*** Opening THE RECORDS ***

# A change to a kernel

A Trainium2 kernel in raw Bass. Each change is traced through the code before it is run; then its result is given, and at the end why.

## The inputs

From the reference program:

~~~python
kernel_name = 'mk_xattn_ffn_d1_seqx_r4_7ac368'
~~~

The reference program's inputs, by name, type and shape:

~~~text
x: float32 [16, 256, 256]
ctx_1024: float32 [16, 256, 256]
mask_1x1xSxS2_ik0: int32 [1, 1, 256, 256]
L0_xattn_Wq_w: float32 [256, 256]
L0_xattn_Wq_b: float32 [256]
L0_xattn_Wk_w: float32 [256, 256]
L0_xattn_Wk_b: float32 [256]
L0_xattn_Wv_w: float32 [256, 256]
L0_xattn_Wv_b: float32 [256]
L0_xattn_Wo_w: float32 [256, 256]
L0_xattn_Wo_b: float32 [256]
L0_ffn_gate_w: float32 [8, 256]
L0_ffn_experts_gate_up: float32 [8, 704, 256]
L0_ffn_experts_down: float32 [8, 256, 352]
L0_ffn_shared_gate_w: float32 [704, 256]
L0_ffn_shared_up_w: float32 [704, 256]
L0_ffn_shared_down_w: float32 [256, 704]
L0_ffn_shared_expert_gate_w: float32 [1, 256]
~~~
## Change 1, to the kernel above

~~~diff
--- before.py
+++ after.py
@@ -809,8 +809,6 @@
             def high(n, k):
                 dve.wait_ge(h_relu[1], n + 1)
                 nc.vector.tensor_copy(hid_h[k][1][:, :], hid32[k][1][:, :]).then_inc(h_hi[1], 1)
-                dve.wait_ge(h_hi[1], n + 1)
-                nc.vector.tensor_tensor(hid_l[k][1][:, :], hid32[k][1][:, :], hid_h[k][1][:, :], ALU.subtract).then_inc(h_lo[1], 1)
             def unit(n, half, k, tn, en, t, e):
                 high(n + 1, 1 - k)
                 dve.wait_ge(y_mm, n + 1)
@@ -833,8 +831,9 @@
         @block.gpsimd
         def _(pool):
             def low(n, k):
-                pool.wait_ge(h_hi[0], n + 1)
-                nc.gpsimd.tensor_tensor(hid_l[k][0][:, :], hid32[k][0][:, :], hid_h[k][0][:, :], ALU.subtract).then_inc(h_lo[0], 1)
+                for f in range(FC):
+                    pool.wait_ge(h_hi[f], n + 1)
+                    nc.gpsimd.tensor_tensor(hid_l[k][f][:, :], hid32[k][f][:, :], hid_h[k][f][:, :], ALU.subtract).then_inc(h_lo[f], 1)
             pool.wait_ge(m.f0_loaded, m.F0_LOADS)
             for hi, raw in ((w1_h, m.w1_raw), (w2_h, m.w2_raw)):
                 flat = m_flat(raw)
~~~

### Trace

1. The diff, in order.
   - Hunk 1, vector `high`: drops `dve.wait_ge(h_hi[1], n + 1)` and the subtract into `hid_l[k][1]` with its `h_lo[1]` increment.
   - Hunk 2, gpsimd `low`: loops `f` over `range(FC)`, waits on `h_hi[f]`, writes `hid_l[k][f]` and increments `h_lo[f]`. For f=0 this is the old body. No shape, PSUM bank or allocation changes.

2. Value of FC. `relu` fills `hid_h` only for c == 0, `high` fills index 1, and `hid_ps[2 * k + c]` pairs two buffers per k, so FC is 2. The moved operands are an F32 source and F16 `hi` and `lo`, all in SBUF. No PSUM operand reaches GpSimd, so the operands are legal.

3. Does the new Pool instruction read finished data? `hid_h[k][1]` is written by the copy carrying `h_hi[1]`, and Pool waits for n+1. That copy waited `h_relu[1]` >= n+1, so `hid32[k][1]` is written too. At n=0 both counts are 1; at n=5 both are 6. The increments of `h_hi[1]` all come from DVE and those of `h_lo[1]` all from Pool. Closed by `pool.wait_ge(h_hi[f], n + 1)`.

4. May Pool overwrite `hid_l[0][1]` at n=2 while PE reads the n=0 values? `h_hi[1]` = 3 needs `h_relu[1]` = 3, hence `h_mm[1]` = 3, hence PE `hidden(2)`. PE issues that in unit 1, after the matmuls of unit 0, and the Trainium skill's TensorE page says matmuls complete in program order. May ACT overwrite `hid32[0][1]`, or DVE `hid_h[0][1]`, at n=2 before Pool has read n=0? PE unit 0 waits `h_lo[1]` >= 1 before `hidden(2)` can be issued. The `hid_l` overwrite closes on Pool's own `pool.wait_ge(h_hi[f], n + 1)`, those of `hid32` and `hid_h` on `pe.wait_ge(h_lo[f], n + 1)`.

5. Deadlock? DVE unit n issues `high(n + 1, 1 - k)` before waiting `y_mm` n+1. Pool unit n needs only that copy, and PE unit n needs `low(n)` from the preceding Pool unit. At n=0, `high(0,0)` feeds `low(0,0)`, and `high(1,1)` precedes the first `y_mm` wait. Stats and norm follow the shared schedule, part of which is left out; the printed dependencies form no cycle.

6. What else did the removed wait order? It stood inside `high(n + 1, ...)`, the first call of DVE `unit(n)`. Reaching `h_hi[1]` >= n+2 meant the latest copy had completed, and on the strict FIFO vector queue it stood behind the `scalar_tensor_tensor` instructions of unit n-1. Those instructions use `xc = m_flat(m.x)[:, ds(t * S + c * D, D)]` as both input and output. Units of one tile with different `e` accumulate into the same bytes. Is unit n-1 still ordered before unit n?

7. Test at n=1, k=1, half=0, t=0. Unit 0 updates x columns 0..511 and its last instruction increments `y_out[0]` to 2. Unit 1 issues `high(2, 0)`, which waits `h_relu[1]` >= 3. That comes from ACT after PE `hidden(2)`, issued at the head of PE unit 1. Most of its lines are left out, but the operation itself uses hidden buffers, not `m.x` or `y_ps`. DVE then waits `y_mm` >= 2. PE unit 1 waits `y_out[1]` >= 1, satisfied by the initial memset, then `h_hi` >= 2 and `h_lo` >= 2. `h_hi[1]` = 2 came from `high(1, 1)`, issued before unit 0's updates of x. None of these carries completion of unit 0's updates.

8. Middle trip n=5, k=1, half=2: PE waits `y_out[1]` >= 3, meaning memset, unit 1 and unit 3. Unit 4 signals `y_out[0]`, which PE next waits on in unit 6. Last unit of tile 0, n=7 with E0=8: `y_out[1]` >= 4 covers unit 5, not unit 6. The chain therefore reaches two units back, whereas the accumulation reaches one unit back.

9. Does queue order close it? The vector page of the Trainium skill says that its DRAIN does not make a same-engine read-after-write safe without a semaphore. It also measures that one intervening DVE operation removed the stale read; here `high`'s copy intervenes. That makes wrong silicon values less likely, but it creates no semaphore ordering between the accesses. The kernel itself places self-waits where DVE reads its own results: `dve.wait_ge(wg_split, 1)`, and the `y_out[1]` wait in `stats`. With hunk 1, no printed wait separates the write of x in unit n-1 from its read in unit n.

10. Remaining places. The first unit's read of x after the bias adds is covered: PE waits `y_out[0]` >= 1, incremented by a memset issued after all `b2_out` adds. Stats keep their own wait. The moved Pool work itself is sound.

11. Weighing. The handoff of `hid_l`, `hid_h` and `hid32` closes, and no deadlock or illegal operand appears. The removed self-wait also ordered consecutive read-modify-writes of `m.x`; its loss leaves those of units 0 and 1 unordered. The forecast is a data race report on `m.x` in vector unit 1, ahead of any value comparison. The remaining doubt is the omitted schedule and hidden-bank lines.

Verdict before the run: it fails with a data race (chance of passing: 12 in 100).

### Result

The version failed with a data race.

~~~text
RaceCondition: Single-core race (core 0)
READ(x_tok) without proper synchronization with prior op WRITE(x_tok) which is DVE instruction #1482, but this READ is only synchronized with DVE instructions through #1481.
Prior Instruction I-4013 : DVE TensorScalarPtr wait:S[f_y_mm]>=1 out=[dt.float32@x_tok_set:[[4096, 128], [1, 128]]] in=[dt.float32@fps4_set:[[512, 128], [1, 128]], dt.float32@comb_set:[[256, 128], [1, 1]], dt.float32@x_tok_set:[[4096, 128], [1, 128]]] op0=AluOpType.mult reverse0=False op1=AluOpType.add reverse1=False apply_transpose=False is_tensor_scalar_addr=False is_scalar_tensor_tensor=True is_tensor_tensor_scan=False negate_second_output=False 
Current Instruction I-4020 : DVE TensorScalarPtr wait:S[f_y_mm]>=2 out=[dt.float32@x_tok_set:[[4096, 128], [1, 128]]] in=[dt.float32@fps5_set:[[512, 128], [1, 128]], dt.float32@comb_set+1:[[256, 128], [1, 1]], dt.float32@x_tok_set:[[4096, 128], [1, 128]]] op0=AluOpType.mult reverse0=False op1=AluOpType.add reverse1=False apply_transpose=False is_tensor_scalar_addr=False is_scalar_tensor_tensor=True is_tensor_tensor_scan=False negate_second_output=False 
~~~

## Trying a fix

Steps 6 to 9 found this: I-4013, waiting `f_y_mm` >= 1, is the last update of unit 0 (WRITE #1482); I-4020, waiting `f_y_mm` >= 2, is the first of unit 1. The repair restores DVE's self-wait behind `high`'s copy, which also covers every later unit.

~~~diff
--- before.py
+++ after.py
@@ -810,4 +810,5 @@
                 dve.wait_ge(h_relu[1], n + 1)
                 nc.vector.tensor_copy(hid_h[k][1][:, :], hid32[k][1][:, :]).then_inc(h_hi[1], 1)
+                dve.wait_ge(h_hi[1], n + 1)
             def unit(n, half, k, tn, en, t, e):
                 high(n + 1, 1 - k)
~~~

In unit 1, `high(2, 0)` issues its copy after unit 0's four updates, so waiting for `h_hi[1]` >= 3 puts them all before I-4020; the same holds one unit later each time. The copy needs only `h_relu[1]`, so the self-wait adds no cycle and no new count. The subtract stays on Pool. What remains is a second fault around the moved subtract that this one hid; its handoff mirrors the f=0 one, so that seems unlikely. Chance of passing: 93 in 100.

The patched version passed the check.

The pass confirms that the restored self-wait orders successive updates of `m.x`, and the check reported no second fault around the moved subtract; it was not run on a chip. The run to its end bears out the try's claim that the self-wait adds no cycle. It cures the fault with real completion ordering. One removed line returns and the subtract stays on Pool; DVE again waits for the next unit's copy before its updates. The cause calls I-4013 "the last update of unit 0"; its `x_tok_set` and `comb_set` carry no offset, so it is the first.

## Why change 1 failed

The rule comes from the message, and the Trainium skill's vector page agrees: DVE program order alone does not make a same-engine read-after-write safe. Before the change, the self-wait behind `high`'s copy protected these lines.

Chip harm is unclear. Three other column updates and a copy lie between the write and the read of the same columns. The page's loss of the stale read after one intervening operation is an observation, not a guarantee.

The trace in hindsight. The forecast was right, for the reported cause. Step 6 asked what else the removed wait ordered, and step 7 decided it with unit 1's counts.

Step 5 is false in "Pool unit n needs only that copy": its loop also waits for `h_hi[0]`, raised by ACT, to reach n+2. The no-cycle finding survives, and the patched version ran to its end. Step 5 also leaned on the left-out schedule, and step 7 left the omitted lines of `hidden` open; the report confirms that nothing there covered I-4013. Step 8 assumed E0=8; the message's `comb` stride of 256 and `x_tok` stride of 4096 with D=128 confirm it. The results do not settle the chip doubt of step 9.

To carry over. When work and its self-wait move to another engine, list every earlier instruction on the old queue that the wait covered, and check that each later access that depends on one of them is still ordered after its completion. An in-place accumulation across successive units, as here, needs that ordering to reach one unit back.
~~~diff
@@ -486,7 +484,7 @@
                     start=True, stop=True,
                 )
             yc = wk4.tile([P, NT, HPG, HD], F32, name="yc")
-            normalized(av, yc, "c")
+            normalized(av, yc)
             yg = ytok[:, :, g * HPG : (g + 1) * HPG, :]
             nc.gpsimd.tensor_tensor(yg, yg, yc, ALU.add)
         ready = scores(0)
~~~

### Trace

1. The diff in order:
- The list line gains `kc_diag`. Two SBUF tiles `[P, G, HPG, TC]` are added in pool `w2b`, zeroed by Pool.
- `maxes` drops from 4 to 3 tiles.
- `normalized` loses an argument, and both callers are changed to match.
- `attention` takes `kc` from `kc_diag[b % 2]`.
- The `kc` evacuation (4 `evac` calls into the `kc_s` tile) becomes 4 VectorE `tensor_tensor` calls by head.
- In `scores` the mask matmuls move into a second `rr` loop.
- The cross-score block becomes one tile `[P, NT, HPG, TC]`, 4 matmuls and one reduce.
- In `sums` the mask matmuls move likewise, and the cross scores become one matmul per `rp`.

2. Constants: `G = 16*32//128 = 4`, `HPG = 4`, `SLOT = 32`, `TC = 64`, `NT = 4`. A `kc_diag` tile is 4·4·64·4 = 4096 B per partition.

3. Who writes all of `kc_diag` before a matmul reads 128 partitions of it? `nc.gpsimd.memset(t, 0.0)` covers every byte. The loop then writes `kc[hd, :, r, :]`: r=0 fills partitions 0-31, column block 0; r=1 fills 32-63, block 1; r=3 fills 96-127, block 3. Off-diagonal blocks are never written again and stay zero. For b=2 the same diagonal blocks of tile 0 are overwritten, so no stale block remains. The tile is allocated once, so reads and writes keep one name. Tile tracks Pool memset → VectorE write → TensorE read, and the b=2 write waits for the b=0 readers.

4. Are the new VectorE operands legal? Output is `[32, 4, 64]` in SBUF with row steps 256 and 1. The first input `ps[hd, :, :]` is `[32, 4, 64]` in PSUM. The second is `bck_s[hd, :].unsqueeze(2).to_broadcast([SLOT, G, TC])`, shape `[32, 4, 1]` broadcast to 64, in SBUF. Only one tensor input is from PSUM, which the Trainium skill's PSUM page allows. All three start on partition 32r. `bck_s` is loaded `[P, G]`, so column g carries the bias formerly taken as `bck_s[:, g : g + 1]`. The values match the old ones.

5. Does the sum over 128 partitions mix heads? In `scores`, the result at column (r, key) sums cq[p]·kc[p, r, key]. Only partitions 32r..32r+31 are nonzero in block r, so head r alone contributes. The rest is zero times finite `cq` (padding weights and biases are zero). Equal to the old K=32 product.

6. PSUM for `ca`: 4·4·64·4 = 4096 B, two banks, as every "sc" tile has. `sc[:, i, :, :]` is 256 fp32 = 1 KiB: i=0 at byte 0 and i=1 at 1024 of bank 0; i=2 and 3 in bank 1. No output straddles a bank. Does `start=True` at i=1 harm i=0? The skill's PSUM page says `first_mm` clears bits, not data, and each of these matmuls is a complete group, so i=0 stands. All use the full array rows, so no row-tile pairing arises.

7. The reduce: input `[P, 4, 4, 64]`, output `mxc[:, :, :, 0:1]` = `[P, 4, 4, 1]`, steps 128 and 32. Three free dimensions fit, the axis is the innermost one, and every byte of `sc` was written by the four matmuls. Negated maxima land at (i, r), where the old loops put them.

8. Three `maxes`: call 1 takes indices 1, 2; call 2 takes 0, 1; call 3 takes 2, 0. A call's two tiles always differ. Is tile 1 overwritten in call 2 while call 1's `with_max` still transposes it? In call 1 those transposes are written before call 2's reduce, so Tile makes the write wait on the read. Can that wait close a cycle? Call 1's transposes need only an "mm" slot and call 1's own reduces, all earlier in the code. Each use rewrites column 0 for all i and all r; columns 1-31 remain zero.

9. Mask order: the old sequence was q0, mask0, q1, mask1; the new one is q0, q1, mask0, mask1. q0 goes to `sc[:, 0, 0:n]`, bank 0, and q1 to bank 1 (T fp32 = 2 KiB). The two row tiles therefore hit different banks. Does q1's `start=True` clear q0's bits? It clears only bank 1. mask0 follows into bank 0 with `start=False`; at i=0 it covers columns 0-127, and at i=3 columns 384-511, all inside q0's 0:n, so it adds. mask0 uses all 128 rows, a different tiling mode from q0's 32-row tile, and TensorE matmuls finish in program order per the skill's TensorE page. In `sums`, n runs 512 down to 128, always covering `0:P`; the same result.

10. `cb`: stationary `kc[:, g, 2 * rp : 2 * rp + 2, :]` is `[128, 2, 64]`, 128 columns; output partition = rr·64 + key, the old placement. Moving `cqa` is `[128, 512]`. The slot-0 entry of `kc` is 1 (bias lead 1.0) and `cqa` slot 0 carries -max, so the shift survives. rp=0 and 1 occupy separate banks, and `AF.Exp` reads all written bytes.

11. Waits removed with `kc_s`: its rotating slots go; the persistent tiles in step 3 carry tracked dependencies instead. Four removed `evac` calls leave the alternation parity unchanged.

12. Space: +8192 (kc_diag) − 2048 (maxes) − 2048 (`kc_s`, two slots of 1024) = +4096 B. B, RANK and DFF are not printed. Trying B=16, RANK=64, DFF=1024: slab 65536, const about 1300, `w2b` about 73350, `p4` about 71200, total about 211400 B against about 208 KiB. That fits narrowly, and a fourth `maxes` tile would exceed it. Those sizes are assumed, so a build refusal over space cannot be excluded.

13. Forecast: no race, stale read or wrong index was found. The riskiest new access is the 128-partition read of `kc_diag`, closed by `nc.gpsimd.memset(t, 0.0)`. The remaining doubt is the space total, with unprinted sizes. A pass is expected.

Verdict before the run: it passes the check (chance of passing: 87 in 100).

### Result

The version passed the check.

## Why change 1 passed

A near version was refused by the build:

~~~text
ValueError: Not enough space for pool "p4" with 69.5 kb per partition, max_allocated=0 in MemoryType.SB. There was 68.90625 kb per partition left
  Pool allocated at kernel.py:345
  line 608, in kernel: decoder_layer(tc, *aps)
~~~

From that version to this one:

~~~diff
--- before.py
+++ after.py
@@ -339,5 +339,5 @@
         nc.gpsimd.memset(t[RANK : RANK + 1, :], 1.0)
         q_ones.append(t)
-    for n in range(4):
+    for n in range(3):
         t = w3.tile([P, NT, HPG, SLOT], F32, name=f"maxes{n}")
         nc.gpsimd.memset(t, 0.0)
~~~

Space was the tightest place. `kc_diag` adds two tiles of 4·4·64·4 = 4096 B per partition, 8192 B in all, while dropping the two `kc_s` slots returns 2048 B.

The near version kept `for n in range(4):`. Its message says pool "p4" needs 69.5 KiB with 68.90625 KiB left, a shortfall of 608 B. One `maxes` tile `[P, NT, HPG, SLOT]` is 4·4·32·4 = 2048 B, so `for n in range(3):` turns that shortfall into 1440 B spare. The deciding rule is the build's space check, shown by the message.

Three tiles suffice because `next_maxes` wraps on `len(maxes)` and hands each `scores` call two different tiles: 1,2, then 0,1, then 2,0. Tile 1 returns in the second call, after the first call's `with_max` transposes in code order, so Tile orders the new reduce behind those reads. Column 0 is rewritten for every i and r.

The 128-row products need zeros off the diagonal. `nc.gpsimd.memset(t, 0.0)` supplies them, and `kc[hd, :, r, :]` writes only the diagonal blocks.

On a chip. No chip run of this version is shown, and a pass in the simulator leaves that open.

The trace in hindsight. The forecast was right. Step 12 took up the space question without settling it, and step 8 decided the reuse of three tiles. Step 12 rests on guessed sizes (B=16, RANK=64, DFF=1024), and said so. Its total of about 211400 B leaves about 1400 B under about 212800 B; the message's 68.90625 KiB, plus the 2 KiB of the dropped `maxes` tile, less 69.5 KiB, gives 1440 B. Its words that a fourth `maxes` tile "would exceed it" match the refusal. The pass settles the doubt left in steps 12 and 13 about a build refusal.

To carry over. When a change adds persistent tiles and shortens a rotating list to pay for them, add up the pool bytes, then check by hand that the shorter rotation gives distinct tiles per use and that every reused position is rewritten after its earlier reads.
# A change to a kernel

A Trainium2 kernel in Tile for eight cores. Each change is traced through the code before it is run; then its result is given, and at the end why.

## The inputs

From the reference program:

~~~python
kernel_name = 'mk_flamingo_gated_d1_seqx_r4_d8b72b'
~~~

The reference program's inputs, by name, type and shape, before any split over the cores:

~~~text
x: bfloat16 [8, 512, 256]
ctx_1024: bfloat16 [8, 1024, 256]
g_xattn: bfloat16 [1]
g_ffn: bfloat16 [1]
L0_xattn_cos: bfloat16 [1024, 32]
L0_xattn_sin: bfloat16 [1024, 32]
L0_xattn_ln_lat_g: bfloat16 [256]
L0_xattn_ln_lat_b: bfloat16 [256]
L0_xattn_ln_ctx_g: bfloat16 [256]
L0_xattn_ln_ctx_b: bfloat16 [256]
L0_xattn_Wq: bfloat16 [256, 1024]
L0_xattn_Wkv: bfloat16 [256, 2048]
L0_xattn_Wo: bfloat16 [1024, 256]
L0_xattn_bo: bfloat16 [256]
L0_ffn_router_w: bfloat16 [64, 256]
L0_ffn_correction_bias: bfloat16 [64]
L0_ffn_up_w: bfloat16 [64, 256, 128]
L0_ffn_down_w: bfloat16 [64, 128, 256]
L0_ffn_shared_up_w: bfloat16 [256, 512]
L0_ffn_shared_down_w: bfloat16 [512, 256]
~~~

*** Closing THE RECORDS ***

▶ [WORK ORDER] Find the word "takes" in the entries and show each line where it is found.

▶ [THE ANSWER]
- `attention` takes `kc` from `kc_diag[b % 2]`.
8. Three `maxes`: call 1 takes indices 1, 2; call 2 takes 0, 1; call 3 takes 2, 0. A call's two tiles always differ. Is tile 1 overwritten in call 2 while call 1's `with_max` still transposes it? In call 1 those transposes are written before call 2's reduce, so Tile makes the write wait on the read. Can that wait close a cycle? Call 1's transposes need only an "mm" slot and call 1's own reduces, all earlier in the code. Each use rewrites column 0 for all i and all r; columns 1-31 remain zero.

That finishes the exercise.